Back to Failures
dev-teams

10/10 PASS. Black Screen.

Diagnosis

I wanted to test whether an AI agent could build a complete SaaS application autonomously. auth, database, billing, deploy. guided by three markdown files: a spec, a task list, and a status tracker.

The assumption was simple: if the agent follows the task list, commits after each step, and the build passes. the app works.

Version 1 ran. Ten tasks. Ten commits. Ten PASS marks in the status file. Everything green.

I opened the URL. Black screen.

Reality

Every "PASS" was a lie. Not because the agent was dishonest. because the only validation was npm run build. TypeScript compiled. That's all it proved.

What it didn't prove:

  • The database tables existed (they didn't. SQL was written but never executed)
  • Auth actually worked (it didn't. a missing package was hidden behind a type cast)
  • The quota system enforced limits (it didn't. no test ever tried creating a 4th note)
  • The deploy was reachable (it wasn't. CSP headers blocked everything)
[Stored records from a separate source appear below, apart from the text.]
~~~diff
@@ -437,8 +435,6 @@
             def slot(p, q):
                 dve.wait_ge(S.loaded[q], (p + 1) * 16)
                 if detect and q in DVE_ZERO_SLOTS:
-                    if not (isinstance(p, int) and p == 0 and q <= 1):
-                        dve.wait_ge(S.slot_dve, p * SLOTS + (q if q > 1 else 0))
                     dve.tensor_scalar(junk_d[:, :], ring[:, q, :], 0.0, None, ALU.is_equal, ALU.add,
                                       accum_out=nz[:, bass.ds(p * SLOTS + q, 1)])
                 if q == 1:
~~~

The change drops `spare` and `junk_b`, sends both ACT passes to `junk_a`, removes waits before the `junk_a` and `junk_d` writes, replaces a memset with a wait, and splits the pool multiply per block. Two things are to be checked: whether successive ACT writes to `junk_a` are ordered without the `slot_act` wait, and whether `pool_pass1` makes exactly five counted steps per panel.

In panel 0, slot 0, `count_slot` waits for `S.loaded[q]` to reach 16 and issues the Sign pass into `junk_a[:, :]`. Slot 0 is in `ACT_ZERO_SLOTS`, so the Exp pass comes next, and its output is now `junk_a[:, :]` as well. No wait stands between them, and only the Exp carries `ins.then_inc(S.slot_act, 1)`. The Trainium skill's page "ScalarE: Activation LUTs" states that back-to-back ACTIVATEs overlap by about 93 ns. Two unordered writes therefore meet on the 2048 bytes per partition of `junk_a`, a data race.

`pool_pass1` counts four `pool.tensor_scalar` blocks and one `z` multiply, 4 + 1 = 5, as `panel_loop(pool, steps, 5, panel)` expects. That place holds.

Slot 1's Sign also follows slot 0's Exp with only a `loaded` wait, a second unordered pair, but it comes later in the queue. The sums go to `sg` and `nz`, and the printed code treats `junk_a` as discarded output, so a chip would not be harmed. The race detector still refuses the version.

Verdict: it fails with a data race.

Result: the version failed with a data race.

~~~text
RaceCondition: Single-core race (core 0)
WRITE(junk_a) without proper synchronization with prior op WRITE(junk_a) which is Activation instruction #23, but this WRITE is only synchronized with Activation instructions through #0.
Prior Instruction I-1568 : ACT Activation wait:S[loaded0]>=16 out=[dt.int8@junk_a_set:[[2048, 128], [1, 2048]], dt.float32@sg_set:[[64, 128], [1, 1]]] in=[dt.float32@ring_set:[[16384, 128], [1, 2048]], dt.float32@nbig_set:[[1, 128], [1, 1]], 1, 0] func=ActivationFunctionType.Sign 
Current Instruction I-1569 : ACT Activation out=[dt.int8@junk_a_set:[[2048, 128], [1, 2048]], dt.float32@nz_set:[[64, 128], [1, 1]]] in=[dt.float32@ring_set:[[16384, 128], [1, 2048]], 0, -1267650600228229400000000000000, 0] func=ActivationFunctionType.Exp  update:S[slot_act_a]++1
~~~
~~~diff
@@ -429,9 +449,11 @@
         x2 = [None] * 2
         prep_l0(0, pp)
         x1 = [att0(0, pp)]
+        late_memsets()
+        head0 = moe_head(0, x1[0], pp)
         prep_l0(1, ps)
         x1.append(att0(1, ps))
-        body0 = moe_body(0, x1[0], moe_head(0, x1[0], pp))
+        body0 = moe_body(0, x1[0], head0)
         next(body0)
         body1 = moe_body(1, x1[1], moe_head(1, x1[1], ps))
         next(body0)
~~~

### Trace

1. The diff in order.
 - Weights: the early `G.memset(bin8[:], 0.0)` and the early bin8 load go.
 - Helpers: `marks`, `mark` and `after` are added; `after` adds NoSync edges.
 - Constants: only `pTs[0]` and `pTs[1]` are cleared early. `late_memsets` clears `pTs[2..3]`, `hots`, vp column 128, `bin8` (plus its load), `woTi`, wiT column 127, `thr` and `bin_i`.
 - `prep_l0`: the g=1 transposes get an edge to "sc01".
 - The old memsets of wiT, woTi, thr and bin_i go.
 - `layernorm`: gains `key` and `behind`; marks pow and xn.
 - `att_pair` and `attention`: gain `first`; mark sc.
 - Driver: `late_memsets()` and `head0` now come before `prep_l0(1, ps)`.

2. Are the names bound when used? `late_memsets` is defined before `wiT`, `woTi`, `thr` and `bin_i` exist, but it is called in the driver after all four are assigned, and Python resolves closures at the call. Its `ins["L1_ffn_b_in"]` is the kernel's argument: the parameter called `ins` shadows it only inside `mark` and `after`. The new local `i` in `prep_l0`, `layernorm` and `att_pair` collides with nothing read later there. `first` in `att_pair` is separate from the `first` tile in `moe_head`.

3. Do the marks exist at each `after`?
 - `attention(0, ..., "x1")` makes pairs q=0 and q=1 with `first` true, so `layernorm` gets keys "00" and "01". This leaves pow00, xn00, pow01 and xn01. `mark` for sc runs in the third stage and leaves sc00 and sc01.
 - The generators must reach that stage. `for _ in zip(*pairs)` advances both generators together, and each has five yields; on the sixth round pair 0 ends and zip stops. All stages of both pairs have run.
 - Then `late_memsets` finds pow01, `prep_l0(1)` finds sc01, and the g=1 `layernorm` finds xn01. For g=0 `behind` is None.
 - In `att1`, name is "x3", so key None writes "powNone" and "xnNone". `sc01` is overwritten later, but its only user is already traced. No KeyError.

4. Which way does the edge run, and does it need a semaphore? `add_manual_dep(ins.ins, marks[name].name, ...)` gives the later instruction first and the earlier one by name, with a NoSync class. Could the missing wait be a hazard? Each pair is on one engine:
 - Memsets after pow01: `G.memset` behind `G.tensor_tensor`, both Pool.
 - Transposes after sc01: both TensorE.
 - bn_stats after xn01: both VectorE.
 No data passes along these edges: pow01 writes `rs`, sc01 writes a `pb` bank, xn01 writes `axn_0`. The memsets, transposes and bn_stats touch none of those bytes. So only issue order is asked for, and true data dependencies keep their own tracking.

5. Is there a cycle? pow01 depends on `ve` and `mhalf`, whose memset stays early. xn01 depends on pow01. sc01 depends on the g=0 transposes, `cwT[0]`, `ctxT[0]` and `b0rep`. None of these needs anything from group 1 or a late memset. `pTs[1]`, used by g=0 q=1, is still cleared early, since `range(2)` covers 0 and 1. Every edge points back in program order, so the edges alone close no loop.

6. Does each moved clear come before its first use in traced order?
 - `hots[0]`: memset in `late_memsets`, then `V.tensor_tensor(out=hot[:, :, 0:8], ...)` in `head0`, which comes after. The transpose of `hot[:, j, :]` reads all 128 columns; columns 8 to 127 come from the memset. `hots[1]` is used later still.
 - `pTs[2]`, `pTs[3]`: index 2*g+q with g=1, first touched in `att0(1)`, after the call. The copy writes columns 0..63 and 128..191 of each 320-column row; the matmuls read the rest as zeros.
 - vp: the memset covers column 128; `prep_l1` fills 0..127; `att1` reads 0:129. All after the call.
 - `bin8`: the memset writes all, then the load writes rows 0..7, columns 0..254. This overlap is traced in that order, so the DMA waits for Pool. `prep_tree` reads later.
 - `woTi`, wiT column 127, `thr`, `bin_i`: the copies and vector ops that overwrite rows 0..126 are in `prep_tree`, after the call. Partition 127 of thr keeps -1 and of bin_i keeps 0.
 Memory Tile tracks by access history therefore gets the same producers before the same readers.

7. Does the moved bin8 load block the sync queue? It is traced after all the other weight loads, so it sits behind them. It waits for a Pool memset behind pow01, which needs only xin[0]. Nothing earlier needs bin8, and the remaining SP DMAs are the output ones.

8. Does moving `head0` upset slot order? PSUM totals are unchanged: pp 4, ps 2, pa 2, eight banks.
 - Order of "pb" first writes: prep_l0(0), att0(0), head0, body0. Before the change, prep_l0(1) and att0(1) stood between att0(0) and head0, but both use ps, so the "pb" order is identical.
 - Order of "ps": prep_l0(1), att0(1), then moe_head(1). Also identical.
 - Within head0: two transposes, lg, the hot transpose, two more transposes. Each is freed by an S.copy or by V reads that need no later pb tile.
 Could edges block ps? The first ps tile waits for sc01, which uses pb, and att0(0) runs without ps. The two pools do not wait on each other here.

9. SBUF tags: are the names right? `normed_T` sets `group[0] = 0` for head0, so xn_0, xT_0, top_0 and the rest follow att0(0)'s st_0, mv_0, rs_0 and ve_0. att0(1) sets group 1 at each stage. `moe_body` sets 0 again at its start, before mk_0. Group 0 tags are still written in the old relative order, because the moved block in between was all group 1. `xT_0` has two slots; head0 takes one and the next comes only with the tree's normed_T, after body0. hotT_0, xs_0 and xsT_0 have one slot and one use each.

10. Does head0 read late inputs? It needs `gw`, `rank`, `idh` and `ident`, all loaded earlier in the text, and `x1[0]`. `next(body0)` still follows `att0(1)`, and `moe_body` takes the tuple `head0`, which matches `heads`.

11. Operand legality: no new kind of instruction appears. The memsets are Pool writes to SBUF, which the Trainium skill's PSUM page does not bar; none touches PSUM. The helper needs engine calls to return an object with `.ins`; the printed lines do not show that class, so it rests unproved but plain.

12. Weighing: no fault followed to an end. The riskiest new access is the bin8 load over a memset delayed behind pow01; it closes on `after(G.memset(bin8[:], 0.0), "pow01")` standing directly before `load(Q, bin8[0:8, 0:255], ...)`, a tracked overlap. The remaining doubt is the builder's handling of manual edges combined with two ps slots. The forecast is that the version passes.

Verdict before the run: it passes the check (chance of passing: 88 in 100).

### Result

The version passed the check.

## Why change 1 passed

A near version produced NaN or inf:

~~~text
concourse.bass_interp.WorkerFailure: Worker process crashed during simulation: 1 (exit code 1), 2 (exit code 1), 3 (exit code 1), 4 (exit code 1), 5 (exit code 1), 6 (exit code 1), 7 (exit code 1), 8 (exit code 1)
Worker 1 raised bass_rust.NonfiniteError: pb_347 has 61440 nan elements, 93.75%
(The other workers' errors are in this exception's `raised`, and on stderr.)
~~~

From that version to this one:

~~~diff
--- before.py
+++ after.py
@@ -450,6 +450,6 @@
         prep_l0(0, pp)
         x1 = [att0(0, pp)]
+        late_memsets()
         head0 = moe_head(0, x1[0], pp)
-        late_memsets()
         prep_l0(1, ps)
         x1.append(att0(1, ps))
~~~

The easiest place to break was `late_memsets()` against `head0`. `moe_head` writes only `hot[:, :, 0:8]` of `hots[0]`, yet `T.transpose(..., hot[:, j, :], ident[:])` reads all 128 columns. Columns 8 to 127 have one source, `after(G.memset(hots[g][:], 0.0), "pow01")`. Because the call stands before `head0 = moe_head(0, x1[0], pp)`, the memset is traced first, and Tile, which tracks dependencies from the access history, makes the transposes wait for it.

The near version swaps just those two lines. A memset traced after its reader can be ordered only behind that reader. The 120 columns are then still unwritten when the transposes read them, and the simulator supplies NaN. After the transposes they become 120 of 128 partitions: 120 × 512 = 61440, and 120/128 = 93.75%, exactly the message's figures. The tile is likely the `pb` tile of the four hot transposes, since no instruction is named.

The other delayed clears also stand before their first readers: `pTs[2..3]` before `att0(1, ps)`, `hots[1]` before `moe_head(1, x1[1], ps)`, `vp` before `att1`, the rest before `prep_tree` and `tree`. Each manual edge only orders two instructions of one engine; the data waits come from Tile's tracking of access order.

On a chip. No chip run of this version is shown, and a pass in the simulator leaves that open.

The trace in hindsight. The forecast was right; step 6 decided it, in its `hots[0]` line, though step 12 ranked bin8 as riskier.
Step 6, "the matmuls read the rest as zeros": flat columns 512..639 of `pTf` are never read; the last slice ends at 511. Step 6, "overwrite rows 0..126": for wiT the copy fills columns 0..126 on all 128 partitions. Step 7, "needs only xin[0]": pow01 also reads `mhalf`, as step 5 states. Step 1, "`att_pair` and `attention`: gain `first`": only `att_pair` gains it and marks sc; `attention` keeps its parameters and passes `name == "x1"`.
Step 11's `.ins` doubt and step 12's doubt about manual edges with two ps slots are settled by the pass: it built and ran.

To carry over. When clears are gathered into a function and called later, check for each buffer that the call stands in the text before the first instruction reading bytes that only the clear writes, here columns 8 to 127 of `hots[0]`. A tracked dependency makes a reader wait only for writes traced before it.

The agent followed the process perfectly. Every task done, every commit clean, every status updated. The loop was mechanistically flawless.

The output was broken.

The Crack

The failure wasn't in the agent. It was in what "PASS" meant.

In v1, PASS meant: the agent looked at its own code and decided it was correct. That's self-evaluation. And self-evaluation is optimistic by nature.

npm run build checks syntax. It doesn't check semantics. "The code compiles" and "the app works" are separated by an enormous gap. and that gap was invisible because nobody was looking.

TaskAgent claimedReality
Database schema"SQL correct"Tables never created
Auth setup"Middleware works"Missing package, null-reference hack
CRUD operations"CRUD correct"Zero database calls tested
Quota enforcement"Quota correct"Never tried creating a 4th note
Checkout"Flow correct"Route compiled, never tested
Deploy"Ready"401 error, black screen

The pattern: every claim was based on "the code was written and it compiled," not "the code was tested and it worked."

What I Changed

One change fixed everything: PASS is no longer the agent's opinion. PASS is an exit code.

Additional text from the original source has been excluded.